Bob Anthony, one of three commissioners at the Oklahoma Corporation Commission, called the results for the Oklahoma Gas and Electric Company ratepayer-backed bonds “simply horrifying.”
“The Oklahoma Corporation Commission's open-ended financing order failed to protect consumers and left all the risk for rising interest rates on ratepayers,” Anthony wrote in a dissenting opinion released Monday. “At an interest rate twice what was originally promoted, not to mention millions more in costly incentives and fees, over time OG&E customers will actually be charged almost twice what they supposedly ‘owe’ for the power they used during the February 2021 winter storm.”
Most of the change from the estimated interest rate to the actual interest rate on the bonds was due to a change in general market conditions "as reflected in the change in interest rate on benchmark U.S. Treasury bonds,” according to an emailed response from officials involved in the deal for OG&E, the state’s largest electric utility.

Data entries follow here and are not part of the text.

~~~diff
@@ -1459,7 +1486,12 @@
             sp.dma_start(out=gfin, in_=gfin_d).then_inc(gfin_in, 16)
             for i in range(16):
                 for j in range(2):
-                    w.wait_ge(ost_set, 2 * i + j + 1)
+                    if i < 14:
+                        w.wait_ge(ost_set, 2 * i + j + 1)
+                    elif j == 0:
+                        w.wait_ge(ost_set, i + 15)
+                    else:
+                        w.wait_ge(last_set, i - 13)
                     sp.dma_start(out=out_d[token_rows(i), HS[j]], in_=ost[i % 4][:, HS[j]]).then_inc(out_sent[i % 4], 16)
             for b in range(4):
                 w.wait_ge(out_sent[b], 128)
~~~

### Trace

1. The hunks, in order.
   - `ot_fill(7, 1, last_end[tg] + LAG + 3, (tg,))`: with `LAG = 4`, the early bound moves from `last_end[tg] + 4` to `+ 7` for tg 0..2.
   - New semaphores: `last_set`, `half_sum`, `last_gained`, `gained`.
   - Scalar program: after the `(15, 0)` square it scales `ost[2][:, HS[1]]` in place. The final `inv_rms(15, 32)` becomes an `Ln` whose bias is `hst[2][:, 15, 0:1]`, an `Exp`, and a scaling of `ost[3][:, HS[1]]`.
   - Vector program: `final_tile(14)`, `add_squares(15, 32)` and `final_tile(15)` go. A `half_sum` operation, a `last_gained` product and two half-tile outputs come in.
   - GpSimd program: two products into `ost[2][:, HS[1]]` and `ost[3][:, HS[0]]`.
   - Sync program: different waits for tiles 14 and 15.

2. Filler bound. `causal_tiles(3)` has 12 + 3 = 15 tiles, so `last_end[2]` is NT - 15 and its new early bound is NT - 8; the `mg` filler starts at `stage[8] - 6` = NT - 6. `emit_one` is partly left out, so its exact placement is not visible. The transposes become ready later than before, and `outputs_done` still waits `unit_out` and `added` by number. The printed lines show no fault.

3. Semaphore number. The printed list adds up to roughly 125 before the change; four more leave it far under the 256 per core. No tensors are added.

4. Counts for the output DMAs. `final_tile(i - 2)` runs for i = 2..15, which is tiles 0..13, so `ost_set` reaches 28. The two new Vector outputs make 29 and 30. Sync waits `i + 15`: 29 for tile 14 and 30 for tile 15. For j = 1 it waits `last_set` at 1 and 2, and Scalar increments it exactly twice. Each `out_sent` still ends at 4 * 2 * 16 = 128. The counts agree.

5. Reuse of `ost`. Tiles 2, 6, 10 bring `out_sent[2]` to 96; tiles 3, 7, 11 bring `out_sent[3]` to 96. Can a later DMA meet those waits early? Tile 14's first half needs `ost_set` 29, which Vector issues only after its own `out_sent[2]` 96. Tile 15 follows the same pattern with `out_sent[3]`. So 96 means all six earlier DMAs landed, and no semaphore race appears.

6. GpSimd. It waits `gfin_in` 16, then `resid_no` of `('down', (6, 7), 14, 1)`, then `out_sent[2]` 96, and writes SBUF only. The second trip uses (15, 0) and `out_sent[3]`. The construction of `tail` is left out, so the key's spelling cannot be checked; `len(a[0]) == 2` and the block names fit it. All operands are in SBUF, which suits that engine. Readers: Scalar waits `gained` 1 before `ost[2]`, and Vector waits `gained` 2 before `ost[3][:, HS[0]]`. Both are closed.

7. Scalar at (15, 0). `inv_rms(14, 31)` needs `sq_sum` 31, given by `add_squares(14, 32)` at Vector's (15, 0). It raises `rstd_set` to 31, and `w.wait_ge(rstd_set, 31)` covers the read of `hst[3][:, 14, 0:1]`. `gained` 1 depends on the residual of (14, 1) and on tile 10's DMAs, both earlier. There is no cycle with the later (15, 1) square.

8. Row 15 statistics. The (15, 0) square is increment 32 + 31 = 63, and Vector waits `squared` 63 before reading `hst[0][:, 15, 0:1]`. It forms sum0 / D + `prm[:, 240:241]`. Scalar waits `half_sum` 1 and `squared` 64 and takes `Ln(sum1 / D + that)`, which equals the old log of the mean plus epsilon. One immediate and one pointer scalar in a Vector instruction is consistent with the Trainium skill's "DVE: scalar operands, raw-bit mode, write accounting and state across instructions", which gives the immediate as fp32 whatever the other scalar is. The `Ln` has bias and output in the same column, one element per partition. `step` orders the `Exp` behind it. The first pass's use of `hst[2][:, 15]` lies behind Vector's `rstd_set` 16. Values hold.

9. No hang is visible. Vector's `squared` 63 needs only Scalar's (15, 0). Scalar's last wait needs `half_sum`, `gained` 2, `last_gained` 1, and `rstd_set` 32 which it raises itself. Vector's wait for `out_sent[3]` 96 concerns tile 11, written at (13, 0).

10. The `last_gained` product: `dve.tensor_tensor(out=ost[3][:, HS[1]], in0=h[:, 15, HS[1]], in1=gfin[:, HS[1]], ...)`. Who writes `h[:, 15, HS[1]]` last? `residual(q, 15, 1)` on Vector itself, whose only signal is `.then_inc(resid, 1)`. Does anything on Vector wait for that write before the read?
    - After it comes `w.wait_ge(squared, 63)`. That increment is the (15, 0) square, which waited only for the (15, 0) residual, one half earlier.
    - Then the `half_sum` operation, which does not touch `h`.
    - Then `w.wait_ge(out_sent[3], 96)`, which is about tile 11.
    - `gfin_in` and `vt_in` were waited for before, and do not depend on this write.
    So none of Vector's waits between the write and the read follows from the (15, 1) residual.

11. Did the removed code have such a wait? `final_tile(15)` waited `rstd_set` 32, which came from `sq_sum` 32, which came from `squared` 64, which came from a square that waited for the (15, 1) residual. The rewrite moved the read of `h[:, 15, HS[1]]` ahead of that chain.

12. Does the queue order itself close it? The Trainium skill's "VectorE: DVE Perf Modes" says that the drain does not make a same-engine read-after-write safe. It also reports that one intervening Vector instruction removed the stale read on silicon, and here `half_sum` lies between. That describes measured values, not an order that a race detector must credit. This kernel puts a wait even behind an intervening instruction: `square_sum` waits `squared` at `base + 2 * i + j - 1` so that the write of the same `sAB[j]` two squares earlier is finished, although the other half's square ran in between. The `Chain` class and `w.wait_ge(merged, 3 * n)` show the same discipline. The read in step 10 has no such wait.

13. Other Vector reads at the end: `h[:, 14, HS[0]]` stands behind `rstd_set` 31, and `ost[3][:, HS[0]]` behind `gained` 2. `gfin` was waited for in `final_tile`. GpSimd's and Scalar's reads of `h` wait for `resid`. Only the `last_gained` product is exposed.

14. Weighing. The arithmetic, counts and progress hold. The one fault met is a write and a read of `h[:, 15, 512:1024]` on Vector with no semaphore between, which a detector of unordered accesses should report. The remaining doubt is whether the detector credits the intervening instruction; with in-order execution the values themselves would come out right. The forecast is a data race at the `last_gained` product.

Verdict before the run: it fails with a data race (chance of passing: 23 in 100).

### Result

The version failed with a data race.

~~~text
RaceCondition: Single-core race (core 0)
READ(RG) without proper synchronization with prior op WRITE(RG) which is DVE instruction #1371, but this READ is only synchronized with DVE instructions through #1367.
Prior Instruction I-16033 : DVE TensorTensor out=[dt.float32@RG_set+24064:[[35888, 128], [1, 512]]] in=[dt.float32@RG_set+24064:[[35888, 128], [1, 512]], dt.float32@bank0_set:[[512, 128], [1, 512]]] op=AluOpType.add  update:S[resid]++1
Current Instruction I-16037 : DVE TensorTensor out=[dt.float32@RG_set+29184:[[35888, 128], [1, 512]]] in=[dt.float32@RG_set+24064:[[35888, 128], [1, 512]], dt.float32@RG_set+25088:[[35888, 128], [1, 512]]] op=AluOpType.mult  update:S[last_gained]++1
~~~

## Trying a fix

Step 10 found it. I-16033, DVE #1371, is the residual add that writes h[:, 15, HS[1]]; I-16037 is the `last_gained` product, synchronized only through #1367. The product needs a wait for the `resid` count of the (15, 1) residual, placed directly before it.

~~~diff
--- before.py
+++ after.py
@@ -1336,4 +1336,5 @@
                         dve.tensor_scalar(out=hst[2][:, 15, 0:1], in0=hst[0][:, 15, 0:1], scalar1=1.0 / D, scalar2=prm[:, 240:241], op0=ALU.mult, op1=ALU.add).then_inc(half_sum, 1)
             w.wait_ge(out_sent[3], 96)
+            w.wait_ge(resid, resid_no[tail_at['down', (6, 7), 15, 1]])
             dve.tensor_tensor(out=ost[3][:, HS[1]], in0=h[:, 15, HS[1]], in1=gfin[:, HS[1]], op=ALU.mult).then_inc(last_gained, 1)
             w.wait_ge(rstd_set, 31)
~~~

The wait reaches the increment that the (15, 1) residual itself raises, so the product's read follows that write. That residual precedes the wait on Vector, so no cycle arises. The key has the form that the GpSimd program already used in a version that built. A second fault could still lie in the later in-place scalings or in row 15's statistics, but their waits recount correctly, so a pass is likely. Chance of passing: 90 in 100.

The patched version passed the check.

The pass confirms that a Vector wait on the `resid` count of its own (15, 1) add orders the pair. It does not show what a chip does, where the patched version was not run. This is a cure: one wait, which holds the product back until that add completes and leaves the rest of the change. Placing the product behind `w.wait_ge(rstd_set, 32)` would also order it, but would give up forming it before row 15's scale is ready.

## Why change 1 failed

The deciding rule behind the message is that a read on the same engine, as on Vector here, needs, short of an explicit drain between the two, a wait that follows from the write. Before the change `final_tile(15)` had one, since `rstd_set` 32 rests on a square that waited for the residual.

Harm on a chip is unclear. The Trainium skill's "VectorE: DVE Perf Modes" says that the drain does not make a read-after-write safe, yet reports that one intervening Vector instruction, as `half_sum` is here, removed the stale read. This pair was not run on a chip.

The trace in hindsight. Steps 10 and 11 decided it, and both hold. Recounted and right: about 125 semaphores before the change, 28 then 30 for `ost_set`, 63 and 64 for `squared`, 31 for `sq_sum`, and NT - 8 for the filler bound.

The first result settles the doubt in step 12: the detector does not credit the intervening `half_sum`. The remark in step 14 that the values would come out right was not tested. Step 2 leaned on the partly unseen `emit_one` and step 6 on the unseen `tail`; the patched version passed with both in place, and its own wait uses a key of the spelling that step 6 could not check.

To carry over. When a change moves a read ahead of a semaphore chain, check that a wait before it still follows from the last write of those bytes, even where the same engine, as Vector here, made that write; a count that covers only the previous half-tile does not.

The officials pointed out the 30-year Treasury yield had risen from 1.87% on Aug. 23, 2021, when the authority’s financial advisor HilltopSecurities testified before the OCC to 3.287% on July 8, the day the bonds were priced.

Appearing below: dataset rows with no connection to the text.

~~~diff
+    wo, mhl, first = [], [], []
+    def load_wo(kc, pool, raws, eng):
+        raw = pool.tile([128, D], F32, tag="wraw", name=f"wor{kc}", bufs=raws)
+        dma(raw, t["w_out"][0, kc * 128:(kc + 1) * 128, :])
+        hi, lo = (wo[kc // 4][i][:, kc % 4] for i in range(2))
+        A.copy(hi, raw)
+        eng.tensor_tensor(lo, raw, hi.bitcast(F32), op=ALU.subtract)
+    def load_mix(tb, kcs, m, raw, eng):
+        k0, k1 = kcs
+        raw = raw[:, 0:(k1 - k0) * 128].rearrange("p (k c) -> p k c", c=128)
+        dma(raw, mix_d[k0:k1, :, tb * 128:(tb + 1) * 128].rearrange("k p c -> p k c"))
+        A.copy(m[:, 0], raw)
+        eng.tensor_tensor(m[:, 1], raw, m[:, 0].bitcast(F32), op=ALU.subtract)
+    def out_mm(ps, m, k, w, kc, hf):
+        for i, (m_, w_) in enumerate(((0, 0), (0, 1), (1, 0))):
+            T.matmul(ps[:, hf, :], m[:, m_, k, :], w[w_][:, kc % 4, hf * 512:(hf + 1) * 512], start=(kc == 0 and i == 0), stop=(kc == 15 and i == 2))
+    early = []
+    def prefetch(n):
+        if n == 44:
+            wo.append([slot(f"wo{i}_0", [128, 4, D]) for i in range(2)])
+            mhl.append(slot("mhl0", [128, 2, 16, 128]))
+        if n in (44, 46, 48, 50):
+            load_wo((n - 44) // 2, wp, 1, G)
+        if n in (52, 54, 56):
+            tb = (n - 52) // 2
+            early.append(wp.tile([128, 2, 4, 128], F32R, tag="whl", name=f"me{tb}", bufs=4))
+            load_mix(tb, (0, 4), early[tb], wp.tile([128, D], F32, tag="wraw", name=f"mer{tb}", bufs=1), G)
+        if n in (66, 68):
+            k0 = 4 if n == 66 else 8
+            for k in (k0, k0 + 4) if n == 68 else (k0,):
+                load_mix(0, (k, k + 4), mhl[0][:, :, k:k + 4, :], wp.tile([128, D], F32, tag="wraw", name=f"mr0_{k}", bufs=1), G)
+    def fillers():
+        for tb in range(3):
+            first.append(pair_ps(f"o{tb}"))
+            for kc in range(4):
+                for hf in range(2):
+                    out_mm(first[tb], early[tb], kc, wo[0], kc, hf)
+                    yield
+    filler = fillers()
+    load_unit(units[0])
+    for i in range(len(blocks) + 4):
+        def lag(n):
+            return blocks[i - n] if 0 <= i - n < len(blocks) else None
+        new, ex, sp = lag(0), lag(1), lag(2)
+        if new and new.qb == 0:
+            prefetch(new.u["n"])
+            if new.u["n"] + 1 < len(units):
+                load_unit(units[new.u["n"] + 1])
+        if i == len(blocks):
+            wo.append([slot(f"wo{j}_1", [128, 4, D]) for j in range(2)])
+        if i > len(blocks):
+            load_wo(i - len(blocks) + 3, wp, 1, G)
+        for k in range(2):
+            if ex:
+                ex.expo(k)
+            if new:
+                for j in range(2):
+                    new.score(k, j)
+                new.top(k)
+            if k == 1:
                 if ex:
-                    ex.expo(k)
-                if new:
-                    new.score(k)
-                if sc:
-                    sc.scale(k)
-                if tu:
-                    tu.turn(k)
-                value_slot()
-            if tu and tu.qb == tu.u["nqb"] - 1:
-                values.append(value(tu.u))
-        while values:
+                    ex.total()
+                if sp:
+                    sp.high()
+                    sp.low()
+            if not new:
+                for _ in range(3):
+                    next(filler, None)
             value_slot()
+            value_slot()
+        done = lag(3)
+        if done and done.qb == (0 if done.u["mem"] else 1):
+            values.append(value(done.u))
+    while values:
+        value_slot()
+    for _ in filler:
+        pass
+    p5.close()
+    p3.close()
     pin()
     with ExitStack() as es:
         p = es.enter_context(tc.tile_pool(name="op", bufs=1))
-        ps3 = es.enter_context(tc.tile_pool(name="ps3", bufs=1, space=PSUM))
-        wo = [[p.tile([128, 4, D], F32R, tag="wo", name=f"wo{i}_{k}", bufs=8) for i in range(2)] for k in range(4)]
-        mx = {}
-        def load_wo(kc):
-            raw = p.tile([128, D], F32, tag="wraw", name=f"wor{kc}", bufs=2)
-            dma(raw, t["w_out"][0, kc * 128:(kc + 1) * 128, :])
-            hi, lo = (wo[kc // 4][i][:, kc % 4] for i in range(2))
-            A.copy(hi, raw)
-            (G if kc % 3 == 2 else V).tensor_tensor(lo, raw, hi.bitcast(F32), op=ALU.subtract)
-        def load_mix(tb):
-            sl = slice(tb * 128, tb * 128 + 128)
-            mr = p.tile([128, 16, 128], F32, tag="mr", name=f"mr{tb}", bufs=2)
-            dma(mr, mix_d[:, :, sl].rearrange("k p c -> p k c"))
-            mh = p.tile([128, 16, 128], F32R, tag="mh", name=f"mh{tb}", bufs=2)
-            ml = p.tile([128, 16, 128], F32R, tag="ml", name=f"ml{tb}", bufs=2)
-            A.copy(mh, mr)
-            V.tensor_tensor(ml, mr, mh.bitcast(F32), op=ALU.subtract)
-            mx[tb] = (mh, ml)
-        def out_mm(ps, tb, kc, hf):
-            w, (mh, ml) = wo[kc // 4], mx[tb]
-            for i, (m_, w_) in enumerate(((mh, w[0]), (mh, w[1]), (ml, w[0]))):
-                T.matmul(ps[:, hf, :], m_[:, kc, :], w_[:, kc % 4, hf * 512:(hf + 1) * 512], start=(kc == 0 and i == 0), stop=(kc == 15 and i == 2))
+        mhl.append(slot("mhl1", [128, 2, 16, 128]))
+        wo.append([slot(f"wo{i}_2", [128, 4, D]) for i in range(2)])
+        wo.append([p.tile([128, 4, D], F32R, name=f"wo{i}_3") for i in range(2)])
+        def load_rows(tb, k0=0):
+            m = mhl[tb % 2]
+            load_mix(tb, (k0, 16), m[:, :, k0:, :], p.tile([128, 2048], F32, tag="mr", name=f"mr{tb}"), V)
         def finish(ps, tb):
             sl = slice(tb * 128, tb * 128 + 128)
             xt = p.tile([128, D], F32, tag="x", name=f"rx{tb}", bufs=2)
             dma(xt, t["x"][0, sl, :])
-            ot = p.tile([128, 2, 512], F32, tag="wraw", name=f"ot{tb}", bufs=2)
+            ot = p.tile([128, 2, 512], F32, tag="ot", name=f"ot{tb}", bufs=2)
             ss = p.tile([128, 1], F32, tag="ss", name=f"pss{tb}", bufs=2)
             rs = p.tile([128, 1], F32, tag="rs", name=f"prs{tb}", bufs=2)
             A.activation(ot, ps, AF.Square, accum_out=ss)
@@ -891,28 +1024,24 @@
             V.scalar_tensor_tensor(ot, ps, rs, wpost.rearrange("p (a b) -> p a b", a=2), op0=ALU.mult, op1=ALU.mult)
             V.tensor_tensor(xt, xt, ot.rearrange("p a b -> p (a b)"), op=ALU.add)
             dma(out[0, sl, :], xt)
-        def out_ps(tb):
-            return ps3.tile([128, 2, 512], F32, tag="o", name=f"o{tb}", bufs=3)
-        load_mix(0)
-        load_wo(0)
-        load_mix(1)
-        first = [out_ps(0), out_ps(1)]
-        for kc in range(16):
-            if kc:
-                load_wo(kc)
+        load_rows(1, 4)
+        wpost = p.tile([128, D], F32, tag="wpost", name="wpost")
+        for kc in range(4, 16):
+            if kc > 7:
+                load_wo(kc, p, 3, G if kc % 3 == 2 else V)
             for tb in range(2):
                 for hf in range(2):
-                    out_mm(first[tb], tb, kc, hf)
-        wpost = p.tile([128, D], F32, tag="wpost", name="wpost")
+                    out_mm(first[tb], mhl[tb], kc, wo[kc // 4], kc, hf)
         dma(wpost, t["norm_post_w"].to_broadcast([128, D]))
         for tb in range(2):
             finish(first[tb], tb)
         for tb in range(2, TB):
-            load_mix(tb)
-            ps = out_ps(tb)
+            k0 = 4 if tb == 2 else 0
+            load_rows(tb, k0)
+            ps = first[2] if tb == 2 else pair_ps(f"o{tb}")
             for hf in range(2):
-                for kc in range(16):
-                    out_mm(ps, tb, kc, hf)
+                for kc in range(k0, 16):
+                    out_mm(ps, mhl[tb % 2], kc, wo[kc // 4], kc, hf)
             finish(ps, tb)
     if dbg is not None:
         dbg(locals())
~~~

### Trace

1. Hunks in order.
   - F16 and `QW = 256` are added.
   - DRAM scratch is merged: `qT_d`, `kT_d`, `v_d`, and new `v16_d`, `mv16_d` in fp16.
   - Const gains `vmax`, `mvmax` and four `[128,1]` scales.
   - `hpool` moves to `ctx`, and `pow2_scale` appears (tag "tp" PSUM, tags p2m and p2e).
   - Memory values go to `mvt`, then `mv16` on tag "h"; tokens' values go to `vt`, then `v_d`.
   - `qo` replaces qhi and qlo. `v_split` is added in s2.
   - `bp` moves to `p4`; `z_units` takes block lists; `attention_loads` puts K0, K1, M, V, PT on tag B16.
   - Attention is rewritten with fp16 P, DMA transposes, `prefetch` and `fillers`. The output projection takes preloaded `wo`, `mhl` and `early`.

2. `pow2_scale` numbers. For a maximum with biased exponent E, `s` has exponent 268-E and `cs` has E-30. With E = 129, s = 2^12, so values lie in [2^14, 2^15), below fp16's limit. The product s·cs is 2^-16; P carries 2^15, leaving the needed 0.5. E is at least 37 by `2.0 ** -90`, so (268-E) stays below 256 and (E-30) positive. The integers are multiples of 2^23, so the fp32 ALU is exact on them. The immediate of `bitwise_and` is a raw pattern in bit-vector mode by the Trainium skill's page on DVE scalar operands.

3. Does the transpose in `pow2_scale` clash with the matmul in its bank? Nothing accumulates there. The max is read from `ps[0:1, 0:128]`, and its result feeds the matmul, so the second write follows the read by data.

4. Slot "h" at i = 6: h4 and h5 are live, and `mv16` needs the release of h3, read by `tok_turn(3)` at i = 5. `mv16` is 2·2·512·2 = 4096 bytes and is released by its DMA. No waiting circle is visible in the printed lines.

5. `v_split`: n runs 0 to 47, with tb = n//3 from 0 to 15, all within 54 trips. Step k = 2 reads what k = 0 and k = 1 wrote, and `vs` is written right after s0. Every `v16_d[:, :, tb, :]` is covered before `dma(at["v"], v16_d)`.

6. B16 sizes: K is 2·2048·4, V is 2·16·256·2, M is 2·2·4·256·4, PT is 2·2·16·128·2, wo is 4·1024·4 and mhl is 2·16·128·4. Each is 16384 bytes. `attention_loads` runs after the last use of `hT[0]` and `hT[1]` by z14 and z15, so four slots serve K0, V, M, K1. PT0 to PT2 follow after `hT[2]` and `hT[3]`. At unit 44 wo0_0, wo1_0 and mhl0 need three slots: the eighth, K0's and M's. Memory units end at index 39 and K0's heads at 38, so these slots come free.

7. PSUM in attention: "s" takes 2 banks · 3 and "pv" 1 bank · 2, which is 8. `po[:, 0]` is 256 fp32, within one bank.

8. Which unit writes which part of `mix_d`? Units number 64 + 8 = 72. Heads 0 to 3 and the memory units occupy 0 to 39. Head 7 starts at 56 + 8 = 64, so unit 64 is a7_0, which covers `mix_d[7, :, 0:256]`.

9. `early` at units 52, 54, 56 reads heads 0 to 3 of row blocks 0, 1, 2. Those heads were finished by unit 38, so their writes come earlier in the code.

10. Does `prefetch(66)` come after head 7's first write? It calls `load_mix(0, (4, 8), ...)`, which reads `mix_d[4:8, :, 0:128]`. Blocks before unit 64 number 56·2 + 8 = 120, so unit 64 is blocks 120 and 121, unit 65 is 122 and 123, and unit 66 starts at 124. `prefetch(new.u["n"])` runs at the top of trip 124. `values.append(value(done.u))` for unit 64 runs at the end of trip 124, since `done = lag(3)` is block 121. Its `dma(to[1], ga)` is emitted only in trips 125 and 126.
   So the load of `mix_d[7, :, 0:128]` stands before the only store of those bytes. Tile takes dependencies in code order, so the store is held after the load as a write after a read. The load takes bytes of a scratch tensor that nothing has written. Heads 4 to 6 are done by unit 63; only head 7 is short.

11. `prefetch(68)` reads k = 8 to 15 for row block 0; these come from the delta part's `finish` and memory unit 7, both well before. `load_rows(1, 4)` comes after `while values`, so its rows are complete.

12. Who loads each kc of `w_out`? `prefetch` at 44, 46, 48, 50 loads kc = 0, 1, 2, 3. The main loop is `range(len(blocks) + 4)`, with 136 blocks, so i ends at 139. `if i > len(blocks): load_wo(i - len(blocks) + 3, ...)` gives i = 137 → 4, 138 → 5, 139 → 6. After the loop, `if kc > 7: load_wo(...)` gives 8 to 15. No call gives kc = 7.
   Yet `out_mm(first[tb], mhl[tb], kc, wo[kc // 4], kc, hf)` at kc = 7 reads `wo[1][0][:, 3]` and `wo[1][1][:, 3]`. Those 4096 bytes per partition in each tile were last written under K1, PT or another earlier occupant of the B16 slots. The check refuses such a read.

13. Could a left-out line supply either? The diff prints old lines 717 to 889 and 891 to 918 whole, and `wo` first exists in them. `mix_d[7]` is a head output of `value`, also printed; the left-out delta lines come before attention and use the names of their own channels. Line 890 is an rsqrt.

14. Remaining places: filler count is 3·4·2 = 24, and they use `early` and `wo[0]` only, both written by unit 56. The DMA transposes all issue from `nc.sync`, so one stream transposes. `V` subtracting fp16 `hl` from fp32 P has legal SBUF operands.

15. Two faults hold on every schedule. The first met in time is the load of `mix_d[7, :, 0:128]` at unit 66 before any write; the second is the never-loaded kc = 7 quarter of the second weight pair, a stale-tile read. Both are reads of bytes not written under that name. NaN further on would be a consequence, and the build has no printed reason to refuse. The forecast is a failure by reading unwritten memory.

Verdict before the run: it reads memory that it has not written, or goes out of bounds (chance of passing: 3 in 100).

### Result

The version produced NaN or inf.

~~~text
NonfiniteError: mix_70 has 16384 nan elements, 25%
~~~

The impetus for the deal came from dealing with the effects of Winter Storm Uri after it pounded Oklahoma and other states with snow, ice, and high winds amid record-low temperatures, causing widespread blackouts and resulting in enormous energy bills as prices for electricity and natural gas skyrocketed due to high demand.

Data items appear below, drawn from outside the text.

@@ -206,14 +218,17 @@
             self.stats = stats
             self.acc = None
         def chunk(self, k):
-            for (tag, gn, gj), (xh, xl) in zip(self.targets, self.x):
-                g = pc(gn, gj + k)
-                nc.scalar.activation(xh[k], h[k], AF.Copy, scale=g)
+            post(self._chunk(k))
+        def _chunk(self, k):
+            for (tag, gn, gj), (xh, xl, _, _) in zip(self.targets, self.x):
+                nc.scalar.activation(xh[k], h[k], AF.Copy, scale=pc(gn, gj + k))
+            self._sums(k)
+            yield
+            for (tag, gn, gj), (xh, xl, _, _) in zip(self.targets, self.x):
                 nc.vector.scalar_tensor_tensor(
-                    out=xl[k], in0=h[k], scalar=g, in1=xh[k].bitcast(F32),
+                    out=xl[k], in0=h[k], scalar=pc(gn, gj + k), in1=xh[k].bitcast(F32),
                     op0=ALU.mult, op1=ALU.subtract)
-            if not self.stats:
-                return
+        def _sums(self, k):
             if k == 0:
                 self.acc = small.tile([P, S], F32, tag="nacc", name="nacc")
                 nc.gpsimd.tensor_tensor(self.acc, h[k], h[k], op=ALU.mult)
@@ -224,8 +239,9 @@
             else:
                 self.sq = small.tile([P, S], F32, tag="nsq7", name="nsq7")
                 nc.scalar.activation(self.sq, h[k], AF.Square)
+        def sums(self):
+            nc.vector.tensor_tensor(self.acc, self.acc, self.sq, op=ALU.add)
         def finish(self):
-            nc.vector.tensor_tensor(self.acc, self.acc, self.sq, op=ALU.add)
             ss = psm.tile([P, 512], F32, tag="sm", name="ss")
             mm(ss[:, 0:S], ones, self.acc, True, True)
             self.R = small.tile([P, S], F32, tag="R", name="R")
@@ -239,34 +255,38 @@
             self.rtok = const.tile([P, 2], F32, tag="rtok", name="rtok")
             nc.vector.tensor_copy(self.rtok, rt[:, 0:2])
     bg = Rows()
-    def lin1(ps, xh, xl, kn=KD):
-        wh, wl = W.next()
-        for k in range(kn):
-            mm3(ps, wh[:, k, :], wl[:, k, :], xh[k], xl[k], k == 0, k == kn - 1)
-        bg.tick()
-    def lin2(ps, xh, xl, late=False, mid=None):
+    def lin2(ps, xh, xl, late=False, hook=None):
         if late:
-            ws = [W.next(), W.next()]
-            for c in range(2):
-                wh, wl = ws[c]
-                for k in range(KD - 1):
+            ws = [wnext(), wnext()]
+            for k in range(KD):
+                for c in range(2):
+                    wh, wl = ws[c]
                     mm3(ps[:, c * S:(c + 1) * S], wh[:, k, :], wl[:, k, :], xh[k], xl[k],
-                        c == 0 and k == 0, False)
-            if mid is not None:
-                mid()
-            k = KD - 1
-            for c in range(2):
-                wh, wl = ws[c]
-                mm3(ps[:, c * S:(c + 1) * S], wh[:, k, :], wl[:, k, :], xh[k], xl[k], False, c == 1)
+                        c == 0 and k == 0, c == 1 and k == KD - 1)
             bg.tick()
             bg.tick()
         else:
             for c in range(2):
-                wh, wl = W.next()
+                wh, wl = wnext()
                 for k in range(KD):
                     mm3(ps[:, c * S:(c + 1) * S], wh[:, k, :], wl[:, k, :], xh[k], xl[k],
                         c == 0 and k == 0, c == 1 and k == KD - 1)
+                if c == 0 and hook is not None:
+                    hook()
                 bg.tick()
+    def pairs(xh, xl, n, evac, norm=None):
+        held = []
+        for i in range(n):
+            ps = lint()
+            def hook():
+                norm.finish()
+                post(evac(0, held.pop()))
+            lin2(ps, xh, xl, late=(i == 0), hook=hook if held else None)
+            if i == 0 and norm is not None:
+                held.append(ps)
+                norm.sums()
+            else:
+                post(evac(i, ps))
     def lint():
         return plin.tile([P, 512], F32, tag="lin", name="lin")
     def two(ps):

Oklahoma passed legislation to allow ratepayer-backed securitizations to ease the impact on gas and electric consumers by spreading payments over a longer time period. The securitizations were limited to Uri-related fuel costs for utilities that fall under the OCC’s oversight.
The bonds will be paid off with securitization charges imposed on utilities’ existing and future Oklahoma customers under an irrevocable and non-appealable financing order from the OCC.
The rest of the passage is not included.